Seasonal patterns can be seen in different cohorts located in different regions.
A comparison from a prevalence standpoint between the cohort of farms belonging to the 13 systems participating at the start of the MSHMP (CS) and the cohort of farms from systems that joined the program later (CL), was performed with the objective of assessing whether the patterns between cohorts compare.
As seen in Figure 1–CS, there was a clear shift towards more use of MLV over LVI for sow herd stability purposes. The proportion of farms using LVI in the CS versus the CL is 5% and 10%, respectively. When assessing the proportion of farms in each AASV PRRS category (Holtkamp et al., 2011) both groups are comparable (Table 1). Also the temporal pattern of infection can be seen in both cohorts as described by Tousignant et al (2014).
In summary, both cohorts of farms (CS versus CL) yield similar results which continue to highlight the robustness of the program and the representativeness of the systems contributing to this program.
This month in the National Hog Farmer, Drs.

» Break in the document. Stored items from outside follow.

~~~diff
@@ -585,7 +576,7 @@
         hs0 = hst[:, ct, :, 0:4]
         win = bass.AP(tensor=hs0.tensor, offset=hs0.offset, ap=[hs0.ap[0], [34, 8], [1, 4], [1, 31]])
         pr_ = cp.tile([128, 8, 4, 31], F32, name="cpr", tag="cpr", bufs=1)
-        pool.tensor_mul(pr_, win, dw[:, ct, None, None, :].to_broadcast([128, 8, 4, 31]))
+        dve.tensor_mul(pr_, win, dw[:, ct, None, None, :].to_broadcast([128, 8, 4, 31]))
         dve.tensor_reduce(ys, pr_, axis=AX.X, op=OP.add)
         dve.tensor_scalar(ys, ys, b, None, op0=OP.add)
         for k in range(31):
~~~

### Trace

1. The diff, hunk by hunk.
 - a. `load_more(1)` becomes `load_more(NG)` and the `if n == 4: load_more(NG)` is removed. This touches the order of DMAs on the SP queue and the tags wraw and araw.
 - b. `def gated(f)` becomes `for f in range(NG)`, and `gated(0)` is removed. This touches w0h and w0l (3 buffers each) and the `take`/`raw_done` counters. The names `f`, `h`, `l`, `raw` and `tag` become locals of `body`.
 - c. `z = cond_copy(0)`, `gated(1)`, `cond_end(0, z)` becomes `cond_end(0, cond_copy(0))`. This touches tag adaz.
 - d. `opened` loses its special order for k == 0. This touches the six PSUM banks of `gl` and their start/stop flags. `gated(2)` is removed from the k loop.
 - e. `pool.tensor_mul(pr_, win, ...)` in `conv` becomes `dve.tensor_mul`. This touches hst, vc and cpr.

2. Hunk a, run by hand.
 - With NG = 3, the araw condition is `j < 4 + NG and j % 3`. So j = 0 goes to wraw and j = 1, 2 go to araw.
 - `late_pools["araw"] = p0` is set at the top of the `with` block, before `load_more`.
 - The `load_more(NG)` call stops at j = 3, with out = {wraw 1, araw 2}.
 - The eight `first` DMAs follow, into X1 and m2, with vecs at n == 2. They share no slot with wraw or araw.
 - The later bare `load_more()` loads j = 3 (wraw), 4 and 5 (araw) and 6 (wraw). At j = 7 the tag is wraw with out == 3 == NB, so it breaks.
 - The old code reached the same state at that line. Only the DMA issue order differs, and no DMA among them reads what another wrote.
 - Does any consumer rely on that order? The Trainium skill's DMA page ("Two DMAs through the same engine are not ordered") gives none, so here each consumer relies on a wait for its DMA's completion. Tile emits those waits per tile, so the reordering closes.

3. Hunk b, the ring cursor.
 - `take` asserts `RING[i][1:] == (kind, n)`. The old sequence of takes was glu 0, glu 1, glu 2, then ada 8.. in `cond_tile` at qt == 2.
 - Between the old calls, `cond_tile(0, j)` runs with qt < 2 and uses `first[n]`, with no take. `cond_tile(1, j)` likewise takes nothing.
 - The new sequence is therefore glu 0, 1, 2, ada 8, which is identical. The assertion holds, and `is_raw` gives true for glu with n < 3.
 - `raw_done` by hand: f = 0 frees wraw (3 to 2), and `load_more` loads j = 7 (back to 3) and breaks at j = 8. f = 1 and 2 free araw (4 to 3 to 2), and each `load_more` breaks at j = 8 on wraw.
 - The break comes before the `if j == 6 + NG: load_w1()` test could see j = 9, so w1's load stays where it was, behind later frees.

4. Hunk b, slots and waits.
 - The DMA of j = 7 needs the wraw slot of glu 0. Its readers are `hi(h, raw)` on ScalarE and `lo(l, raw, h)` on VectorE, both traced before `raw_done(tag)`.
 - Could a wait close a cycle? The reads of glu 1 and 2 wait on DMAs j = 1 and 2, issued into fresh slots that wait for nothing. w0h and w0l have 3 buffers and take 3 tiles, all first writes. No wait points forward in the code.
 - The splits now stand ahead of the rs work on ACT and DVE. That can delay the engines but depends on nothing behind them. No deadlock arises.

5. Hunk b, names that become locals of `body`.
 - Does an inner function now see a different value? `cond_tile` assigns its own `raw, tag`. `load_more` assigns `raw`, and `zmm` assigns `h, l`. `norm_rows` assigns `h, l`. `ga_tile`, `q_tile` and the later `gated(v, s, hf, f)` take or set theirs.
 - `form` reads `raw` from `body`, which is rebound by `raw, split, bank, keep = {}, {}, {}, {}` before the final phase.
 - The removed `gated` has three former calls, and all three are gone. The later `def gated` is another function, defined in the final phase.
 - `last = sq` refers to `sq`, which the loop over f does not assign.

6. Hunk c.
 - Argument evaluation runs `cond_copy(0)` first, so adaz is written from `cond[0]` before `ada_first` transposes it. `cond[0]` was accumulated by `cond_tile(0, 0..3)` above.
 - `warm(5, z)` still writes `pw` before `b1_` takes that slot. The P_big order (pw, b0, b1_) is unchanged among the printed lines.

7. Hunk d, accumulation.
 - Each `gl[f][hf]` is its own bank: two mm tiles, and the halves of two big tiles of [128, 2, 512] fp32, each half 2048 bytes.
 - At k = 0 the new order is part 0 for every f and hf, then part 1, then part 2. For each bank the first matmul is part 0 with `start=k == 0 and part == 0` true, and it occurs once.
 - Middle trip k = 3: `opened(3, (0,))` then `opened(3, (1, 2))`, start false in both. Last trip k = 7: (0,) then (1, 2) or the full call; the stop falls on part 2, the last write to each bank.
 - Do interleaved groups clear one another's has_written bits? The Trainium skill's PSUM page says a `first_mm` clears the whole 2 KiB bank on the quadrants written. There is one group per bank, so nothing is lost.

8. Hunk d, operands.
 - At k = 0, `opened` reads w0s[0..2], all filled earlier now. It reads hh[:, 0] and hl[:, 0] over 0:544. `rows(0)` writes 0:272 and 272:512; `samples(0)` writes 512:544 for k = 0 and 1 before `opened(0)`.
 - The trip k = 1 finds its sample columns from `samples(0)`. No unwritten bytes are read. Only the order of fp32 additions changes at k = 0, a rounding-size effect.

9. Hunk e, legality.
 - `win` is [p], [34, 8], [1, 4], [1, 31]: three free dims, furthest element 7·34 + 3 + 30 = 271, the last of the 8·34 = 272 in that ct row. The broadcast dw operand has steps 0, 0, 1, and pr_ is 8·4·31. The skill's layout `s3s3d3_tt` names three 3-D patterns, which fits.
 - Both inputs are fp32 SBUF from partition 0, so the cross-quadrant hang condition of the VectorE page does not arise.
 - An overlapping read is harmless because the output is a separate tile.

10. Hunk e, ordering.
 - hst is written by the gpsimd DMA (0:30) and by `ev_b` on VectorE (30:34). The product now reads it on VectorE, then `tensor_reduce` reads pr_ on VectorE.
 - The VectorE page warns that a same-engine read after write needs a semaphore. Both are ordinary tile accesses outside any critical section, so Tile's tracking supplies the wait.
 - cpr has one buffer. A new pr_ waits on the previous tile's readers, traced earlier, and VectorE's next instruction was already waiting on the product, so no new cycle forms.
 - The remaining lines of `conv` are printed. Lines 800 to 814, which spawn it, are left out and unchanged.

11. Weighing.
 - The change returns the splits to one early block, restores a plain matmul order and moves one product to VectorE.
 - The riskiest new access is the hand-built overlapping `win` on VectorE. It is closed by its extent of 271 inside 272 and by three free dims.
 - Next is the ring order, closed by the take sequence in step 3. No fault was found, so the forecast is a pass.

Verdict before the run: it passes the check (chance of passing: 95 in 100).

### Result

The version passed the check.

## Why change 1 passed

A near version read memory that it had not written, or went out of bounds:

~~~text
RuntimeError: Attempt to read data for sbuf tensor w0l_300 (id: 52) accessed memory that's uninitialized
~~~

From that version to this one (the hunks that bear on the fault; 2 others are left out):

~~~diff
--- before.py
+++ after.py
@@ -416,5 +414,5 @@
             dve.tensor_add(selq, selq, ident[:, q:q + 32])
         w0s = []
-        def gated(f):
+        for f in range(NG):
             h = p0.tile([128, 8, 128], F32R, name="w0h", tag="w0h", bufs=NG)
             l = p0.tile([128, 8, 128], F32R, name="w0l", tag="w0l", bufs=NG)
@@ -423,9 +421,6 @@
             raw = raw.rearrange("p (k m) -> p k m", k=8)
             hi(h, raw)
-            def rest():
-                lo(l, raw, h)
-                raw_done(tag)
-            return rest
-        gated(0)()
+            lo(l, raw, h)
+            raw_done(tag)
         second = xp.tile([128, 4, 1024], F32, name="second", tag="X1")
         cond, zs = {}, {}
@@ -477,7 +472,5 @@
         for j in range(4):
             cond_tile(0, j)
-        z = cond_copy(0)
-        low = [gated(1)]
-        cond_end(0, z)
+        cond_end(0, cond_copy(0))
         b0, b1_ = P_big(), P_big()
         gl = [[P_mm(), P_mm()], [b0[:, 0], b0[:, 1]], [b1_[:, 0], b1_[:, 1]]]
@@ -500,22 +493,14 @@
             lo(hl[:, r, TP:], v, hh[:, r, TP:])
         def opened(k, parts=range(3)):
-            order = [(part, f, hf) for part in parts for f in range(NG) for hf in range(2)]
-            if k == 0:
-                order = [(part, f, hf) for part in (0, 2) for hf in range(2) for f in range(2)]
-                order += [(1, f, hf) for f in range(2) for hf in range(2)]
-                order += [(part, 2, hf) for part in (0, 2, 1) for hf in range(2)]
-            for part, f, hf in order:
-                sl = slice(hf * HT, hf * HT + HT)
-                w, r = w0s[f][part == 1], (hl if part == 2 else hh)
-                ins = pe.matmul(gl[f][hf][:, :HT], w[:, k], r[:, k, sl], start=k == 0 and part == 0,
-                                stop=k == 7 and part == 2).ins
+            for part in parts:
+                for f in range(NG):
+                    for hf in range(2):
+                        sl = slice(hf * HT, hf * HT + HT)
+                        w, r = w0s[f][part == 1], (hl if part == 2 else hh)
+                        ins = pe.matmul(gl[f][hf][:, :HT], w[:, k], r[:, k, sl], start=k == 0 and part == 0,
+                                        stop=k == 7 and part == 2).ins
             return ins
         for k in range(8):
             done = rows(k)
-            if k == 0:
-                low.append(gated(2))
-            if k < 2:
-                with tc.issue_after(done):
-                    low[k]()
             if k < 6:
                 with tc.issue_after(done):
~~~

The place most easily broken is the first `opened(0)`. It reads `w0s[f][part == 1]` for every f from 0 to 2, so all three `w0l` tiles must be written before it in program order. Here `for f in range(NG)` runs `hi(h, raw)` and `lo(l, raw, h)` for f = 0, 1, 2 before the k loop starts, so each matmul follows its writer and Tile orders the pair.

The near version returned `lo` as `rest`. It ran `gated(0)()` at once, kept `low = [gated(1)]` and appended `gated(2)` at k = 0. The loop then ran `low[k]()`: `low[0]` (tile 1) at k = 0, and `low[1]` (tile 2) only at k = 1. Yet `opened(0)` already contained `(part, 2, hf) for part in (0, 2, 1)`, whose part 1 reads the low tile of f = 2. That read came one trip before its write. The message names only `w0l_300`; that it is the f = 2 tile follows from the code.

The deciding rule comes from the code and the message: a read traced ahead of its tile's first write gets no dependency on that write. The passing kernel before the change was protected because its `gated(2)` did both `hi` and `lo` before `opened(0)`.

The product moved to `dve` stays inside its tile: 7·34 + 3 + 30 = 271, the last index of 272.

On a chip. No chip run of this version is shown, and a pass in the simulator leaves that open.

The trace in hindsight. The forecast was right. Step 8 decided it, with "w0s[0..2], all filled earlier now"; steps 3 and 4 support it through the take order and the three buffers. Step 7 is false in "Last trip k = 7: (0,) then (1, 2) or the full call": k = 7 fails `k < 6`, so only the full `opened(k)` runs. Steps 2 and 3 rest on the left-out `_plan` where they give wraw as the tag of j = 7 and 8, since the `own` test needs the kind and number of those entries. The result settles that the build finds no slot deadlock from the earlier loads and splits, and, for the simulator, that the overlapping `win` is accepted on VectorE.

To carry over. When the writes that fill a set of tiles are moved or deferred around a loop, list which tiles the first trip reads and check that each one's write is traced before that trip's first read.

Carles Vilalta, Juan Sanhueza, and Montse Torremorell share a project instigated by the late Dr. Bob Morrison regarding the use of processing fluids to make a PRRSV diagnosis.
The improvement of sampling and diagnostics techniques has made sampling on the farm an easier task with the use of pooled serums or oral fluids samples for example.
One of the ways to get cheaper, more sensitive and quicker techniques would be to use routine chores, such as piglet processing, since castration and tail docking are part of the regular procedures in sow farms.
The goal of this study was to evaluate the accuracy of the processing fluids (the liquid accumulated at the bottom of the pail when farmers collect tails and testicles during routine procedures) by real-time polymerase chain reaction to assess PRRSV status in a sow herd.
The key points from the studies were:
• Using processing fluids as a diagnostic tool can help us to detect lower PRRS prevalence in the herd.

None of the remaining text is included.